Silver staining is the most widely used high sensitivity staining method which is reported to be 100
times more sensitve than Coomassie blue with a detection limit about 0.1-1ng of protein. Coomassie
blue are electrostatically attracted to charged groups on the protein, forming strong dye:protein
complexes that are further augmented by vanderwaals forces, hydrogen bonding and hydrophobic
bonding. On the other hand selective reduction of silver ions to metallic silver at gel sites occupied by
proteins is the principle of silver staining. It depends on the differences in the oxidation-reduction
potentials in the sites occupied by the proteins in comparison with adjacent sites in the gel that do not
contain proteins.
METHODOLOGY:
a) Materials Required:
i) Equipments:
1. Electrophoresis apparatus for vertical slab gels with a size of 0.75mm X 10cm X 12cm.
2. Power supply.
3. Micropipette for loading samples
ii) Chemicals/Reagents/Buffers:
1. Stock acrylamide solution: 30g acrylamide, 0.8g bisacrylamide. Make up to 100ml in distilled water
and filter through whatman No1 filter and store in amber bottle at 4°c.
(CARE: Acrylamide monomer is a neurotoxin. Take care in handling acrylamide (wear gloves)and
avoid breathing).
2. Buffers:
a) Separating gel buffer: 1.875M Tris-cl, pH 8.8
b) Stacking gel buffer : 0.6M Tris-Cl. pH 6.8
3. 10% w/v Ammonium persulfate. Make fresh. Store at 4°c. (Care: Always use in Fume hood)

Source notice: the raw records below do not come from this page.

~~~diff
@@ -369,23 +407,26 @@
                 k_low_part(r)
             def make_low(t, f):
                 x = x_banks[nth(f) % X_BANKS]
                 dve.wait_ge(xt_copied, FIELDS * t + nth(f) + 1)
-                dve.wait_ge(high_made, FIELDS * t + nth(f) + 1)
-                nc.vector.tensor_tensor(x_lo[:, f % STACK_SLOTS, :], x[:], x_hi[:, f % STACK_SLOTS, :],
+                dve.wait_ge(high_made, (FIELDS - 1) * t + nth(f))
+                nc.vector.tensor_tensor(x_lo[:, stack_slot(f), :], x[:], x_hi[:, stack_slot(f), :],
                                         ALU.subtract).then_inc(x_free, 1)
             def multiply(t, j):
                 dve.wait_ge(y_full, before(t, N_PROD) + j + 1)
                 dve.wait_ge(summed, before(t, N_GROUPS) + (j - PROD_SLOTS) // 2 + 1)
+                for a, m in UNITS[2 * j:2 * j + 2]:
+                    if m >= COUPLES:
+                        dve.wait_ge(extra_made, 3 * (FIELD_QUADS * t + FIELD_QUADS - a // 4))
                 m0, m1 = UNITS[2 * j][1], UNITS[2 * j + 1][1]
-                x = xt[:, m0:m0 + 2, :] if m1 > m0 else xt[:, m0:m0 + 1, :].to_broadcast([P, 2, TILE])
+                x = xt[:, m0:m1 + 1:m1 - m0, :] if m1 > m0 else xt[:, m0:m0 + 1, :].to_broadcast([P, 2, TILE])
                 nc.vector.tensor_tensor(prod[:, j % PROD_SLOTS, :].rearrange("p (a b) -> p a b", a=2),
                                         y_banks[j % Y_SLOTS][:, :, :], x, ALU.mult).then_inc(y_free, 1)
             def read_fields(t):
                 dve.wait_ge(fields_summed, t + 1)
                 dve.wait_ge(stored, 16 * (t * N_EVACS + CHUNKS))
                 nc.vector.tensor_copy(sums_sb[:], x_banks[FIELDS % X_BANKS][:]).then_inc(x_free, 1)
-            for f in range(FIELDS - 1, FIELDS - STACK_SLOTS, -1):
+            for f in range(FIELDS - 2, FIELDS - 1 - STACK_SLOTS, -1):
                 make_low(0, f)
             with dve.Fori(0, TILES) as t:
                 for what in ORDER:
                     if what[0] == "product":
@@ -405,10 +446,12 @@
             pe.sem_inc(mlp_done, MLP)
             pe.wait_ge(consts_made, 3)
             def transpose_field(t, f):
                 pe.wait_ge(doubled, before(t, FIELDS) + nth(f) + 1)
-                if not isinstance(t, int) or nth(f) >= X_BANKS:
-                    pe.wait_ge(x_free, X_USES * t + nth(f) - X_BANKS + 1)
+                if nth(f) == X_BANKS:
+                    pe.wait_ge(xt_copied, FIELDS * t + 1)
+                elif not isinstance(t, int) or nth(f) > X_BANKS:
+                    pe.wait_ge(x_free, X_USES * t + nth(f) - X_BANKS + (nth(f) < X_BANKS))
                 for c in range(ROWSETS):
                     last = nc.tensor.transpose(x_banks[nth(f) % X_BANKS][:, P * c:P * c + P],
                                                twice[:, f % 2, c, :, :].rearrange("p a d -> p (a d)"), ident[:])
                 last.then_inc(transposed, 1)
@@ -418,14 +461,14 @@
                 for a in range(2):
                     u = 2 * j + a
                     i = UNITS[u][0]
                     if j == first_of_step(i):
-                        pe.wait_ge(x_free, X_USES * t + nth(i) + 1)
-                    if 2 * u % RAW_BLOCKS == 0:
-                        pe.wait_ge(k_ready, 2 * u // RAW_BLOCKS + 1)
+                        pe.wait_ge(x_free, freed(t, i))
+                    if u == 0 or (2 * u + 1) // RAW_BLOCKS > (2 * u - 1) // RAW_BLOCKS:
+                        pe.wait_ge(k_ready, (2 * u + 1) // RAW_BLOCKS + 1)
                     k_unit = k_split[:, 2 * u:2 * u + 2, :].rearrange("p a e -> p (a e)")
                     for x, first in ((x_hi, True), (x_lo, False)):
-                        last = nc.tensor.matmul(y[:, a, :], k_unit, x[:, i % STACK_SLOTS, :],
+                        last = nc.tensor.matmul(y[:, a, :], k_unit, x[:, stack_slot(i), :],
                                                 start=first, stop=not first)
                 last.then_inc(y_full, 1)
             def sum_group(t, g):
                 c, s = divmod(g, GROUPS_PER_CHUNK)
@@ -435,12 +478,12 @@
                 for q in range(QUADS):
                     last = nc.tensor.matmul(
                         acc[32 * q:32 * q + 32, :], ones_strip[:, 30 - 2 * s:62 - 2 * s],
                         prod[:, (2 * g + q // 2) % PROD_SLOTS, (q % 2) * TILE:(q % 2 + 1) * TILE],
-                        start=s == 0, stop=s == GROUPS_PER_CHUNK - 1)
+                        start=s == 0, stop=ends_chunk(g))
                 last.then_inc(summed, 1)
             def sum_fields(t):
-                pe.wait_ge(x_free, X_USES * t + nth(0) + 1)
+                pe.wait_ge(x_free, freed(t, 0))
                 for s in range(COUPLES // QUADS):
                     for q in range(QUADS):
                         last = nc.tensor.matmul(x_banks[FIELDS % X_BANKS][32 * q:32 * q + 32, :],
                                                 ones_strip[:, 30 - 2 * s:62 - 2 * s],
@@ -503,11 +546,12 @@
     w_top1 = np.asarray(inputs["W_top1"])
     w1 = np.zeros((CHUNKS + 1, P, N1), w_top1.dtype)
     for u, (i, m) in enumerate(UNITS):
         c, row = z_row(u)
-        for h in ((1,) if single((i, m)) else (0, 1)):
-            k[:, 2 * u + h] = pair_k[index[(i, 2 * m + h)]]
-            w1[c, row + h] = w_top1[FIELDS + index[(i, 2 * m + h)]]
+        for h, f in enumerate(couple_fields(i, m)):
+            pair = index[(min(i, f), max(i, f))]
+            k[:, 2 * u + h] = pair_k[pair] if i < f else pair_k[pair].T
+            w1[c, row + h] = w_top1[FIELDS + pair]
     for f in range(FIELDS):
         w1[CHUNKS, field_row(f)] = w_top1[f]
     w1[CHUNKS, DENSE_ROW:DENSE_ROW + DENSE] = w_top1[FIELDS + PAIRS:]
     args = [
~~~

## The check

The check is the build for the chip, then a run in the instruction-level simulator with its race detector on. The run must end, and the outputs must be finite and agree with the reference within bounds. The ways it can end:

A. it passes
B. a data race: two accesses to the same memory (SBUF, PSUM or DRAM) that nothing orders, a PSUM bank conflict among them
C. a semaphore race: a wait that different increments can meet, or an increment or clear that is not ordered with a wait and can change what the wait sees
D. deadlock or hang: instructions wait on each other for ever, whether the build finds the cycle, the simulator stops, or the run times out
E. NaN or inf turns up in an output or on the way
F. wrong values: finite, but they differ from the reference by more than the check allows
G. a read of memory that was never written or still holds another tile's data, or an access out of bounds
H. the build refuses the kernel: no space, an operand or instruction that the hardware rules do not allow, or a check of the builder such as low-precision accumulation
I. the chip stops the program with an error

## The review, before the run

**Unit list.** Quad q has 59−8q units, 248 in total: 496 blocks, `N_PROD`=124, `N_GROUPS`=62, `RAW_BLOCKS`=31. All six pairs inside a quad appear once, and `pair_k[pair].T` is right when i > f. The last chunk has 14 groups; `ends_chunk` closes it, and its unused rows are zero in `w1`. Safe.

4.10% w/v Sodium dodecyl sulfate (SDS)
5.N,N,N’,N’-tetramethylethylenediamine(TEMED)
6. Sample buffer
0.6M Tris-HCl,pH 6.8 5.0ml
10% SDS 0.5g
Sucrose 5.0g
β-mercaptoethanol 0.25ml
Bromophenol blue (0.5% stock) 5.0ml
Make up to 50ml with distilled water
7. Electrophoresis buffer: Tris (12g), glycine (57.6g), and SDS (2.0g). Make up to 2l with water. No pH
adjustment is necessary
8. Protein Stain: 0.1% Coomassie brilliant blue R250 in 50% methanol, 10%glacial acetic acid. Dissolve
the dye in the methanol and water component first, and then add the acetic acid. Filter the solution
through whatmann filter paper. (Note:Coomassie brilliant blue is harmful by inhalation or ingestion.
Wear appropriate gloves & safety glasses while handling)
9. Destaining solution: 10% methanol, 7% glacial acetic acid
10. Protein sample
11. Standard Protein molecular weight markers.